Érase una vez una pandilla de simpáticos políticos y sindicalistas que quería ganar dinero sin trabajar. A uno de ellos (o a más de uno) se le ocurrió una gran idea: obligar a toda la población que necesitase trabajar (porque fueran parados u opositores, no políticos ni sindicalistas) a darle dinero que llegase directamente a sus cuentas corientes. De esta manera, además, conseguían el alto fin moral de que los más necesitados se sacrificasen por el bien de los más acomodados, lo que era una muestra evidente de humildad y compañerismo, valores gratos a izquierda y derecha.
El problema consistía en cómo hacer que los más necesitados aceptasen hacer ese sacrificio. La solución fue sencilla: el emperador decretó que sería imposible presentarse a oposiciones, cobrar subsidio de paro o incluso trabajar si no pagaban ese impuesto.

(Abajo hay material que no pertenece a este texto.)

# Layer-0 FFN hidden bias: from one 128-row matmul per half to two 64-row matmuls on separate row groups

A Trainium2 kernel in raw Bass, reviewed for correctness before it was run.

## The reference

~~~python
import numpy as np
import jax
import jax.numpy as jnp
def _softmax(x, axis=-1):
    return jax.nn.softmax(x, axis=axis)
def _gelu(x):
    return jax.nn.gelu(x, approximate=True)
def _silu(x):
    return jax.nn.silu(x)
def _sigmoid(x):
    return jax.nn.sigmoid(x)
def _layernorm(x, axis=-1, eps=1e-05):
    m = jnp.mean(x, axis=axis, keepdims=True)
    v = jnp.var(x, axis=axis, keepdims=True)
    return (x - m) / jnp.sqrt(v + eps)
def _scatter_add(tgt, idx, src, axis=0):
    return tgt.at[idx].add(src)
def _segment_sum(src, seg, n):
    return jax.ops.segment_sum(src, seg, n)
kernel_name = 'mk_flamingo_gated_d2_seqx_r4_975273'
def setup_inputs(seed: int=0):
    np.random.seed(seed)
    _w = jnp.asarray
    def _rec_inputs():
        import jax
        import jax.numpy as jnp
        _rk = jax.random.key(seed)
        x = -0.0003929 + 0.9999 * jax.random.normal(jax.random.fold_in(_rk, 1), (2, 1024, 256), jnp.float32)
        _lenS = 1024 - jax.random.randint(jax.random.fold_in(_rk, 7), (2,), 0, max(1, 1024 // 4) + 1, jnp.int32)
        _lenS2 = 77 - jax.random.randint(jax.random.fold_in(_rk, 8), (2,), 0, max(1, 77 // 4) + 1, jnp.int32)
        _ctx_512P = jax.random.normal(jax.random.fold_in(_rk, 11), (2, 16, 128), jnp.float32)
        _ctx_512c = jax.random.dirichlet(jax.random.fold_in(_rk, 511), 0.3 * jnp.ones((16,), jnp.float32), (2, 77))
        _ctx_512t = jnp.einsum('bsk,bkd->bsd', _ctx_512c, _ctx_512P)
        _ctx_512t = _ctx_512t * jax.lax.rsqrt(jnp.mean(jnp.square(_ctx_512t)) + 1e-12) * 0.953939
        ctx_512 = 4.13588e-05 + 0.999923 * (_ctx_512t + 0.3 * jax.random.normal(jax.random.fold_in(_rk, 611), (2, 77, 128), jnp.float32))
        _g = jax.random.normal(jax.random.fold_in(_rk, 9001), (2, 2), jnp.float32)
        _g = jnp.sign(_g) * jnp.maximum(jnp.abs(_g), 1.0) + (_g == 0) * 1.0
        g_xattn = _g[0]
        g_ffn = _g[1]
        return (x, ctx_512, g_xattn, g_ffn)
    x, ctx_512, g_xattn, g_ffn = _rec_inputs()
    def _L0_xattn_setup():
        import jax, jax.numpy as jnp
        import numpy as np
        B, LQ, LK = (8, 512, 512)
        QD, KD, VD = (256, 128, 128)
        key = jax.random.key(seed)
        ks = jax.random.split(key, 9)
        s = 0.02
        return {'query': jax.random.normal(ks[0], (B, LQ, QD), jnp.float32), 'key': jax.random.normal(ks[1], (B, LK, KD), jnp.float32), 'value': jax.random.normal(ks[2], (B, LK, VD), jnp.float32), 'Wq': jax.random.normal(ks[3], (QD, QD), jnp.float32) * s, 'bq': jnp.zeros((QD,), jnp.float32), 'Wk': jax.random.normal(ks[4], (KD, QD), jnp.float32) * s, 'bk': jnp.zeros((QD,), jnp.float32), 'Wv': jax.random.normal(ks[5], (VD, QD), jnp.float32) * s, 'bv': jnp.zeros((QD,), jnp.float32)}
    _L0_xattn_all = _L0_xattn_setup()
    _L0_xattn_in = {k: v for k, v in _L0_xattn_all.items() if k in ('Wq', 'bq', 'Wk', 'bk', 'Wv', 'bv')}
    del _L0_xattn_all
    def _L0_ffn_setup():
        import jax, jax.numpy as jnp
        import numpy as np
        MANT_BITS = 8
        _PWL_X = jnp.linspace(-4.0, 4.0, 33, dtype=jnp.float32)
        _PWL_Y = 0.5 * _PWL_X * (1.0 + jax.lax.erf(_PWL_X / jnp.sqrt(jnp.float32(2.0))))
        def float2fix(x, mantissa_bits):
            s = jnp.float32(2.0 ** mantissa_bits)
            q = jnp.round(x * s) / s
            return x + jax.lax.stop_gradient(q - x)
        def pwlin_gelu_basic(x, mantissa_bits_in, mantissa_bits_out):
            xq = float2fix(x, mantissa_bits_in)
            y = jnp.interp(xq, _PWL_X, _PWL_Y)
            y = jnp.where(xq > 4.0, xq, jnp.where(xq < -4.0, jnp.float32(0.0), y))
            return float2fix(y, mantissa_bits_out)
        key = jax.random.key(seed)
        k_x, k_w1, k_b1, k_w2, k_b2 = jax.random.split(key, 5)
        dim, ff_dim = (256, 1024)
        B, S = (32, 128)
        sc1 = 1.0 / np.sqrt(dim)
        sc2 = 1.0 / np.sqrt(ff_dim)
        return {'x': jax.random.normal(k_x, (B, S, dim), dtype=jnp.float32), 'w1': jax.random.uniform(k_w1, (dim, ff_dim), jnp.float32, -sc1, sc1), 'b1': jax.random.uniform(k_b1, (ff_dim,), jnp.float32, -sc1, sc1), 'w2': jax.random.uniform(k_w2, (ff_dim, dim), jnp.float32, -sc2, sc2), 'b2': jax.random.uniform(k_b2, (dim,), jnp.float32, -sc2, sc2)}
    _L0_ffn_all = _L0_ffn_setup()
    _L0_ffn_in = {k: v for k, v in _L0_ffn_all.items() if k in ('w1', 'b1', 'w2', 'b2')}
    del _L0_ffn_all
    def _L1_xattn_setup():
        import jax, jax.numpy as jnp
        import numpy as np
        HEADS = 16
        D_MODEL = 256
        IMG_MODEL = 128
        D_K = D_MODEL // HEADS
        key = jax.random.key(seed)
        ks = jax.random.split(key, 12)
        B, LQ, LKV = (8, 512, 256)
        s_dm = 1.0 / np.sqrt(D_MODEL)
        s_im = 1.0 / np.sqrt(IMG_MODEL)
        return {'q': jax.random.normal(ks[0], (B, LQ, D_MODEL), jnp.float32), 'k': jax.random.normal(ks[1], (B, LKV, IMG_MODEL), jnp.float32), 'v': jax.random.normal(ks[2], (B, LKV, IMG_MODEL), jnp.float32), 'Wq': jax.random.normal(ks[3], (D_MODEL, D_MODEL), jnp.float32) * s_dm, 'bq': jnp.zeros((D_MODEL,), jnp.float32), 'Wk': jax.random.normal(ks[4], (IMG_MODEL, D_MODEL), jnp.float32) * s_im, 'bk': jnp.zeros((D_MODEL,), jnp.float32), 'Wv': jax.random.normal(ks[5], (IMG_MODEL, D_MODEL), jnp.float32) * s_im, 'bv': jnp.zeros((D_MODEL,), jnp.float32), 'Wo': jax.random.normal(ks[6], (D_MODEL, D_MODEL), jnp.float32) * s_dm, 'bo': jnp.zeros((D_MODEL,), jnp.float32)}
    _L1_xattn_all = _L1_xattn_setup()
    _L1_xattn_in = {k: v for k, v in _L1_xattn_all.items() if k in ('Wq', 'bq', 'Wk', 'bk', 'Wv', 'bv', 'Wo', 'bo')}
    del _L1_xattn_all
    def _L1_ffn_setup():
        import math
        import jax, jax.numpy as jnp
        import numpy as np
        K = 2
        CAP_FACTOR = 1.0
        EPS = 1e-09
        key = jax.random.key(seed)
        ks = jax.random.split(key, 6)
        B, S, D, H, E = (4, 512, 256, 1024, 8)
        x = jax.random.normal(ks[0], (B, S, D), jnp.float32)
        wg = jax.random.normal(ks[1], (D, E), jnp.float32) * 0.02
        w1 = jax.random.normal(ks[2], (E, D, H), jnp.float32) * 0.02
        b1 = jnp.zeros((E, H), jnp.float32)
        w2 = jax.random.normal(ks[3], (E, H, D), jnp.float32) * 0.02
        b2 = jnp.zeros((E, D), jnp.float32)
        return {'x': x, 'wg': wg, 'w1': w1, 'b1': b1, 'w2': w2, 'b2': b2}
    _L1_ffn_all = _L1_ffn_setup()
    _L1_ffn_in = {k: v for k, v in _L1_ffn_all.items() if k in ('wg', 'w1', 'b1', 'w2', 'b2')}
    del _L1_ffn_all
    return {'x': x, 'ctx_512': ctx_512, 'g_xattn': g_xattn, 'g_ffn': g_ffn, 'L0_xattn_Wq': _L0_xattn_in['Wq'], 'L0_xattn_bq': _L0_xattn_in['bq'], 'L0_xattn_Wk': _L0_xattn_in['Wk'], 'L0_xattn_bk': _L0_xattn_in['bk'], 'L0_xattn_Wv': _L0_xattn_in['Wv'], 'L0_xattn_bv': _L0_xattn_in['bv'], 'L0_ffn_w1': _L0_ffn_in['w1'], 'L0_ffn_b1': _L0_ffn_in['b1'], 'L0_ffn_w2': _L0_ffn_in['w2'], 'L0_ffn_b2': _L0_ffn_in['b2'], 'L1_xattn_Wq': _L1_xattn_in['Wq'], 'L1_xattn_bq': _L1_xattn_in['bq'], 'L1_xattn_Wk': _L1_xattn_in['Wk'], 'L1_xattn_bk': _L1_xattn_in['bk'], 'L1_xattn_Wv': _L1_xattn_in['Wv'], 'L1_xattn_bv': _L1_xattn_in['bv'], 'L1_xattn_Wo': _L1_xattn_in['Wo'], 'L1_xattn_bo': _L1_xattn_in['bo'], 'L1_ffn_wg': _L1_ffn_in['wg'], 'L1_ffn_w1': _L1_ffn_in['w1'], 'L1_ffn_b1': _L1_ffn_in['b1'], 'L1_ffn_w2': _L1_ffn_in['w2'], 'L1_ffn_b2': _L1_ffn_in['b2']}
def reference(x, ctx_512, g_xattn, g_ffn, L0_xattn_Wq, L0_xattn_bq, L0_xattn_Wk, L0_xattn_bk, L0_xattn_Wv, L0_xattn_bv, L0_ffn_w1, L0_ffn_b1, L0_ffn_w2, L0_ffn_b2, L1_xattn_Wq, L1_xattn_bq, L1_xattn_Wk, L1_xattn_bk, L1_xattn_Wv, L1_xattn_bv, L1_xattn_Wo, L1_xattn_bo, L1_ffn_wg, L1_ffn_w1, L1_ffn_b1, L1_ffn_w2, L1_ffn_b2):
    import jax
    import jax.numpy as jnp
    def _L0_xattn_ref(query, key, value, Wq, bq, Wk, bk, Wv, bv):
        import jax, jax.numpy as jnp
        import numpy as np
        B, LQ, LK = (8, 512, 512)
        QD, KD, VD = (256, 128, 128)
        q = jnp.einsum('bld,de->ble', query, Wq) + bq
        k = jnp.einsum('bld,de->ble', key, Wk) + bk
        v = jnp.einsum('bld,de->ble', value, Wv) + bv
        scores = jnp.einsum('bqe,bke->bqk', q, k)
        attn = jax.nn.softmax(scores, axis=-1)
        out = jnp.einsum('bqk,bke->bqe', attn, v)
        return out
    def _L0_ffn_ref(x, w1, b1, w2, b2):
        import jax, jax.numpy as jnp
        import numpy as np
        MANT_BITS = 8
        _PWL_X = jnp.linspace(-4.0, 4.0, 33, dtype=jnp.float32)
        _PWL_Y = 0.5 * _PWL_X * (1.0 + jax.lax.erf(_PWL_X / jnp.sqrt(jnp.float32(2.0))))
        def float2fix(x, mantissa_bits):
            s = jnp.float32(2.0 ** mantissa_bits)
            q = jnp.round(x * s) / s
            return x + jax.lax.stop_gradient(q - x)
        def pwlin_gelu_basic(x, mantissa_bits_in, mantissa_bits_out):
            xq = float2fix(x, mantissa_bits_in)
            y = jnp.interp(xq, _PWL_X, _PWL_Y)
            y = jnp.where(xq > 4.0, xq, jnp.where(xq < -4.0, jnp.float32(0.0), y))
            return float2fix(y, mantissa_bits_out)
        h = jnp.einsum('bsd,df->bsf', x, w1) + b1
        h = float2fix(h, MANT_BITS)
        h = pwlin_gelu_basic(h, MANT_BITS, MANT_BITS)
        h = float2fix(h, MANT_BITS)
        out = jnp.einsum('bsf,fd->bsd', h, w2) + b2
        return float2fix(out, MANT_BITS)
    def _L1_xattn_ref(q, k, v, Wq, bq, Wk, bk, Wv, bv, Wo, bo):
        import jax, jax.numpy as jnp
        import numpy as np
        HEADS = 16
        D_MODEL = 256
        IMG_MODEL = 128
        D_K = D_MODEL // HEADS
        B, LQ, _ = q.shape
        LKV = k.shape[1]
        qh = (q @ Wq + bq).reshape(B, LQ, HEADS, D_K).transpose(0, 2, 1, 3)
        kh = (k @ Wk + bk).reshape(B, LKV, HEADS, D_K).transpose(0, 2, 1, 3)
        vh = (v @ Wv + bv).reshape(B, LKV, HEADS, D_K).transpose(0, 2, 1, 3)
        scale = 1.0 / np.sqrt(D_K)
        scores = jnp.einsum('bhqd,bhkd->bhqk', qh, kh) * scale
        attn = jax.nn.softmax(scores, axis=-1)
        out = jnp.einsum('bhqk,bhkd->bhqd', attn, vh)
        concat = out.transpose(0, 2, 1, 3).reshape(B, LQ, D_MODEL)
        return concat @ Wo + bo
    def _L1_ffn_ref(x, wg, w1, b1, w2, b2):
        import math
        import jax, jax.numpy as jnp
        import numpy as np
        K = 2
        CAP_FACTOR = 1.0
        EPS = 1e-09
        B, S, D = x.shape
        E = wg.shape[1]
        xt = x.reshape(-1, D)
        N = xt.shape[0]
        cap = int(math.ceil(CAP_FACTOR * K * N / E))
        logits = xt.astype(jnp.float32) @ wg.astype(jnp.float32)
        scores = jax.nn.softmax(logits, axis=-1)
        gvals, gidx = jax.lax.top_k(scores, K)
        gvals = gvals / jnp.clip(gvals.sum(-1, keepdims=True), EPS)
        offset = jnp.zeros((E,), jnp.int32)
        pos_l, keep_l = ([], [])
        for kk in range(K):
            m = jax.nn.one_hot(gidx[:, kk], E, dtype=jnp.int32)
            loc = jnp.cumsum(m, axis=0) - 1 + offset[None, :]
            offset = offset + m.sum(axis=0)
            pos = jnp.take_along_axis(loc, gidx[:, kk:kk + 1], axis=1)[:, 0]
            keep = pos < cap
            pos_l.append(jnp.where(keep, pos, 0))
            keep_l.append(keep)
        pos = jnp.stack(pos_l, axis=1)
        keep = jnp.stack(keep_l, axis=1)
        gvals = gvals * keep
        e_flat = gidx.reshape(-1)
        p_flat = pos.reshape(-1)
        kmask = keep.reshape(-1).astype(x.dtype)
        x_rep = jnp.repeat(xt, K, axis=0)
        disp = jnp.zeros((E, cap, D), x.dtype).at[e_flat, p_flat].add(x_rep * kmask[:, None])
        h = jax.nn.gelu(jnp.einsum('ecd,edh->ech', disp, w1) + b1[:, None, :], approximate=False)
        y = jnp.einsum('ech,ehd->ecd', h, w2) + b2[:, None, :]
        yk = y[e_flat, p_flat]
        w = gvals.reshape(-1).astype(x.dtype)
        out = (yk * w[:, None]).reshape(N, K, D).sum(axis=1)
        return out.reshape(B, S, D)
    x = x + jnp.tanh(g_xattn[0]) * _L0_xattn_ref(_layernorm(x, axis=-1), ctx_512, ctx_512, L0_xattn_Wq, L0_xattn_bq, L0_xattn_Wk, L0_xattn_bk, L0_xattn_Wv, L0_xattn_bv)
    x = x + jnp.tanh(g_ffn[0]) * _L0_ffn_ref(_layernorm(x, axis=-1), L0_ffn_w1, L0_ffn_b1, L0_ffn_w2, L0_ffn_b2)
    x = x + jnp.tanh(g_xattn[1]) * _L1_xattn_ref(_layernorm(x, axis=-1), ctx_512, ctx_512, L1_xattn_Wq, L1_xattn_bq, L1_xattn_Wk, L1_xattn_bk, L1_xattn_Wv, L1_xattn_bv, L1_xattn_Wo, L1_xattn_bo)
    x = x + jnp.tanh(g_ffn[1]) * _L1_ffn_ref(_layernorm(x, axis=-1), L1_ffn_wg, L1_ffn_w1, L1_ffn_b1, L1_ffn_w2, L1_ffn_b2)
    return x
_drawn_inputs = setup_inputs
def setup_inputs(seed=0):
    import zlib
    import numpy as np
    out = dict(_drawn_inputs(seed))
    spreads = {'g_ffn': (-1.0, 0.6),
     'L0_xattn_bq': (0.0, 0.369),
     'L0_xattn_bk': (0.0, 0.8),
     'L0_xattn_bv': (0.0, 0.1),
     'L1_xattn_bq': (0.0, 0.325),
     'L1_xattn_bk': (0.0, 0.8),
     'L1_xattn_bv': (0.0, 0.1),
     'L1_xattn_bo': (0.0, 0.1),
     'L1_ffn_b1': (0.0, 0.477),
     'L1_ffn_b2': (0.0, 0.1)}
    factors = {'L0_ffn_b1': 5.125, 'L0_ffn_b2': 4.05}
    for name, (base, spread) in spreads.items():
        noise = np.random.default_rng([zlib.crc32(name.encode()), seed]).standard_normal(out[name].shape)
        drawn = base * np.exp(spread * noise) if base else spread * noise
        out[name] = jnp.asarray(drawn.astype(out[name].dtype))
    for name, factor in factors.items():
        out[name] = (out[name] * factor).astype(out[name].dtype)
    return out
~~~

La cosa era disfrazar la extorsión de esa cosa suya dándose golpes en el pecho y diciendo que además lo hacían por el bien de los parados, los opositores y toda la sociedad. Y allí surgió el lince: los cursos de formación.
¿Y si hacemos cursos ficticios que no nos supongan gasto alguno en profesorado, que no tengan ningún rigor académico y que no sirvan para nada más que para cobrarlos?
Esos simpáticos mafiosos no estaban en Chicago, sino en los despacho de quienes mandan (todavía) en Andalucía. ¿Quiénes pensaron y quienes permitieron que en convocatorias de oposiciones se emplease como criterio la realización de centenares de esos cursos? ¿Quiénes fueron los favorecidos?
Y sobre todo ¿dónde está nuestro dinero?
Parece que la juez Alaya quiere profundizar en este delito. Bendita sea.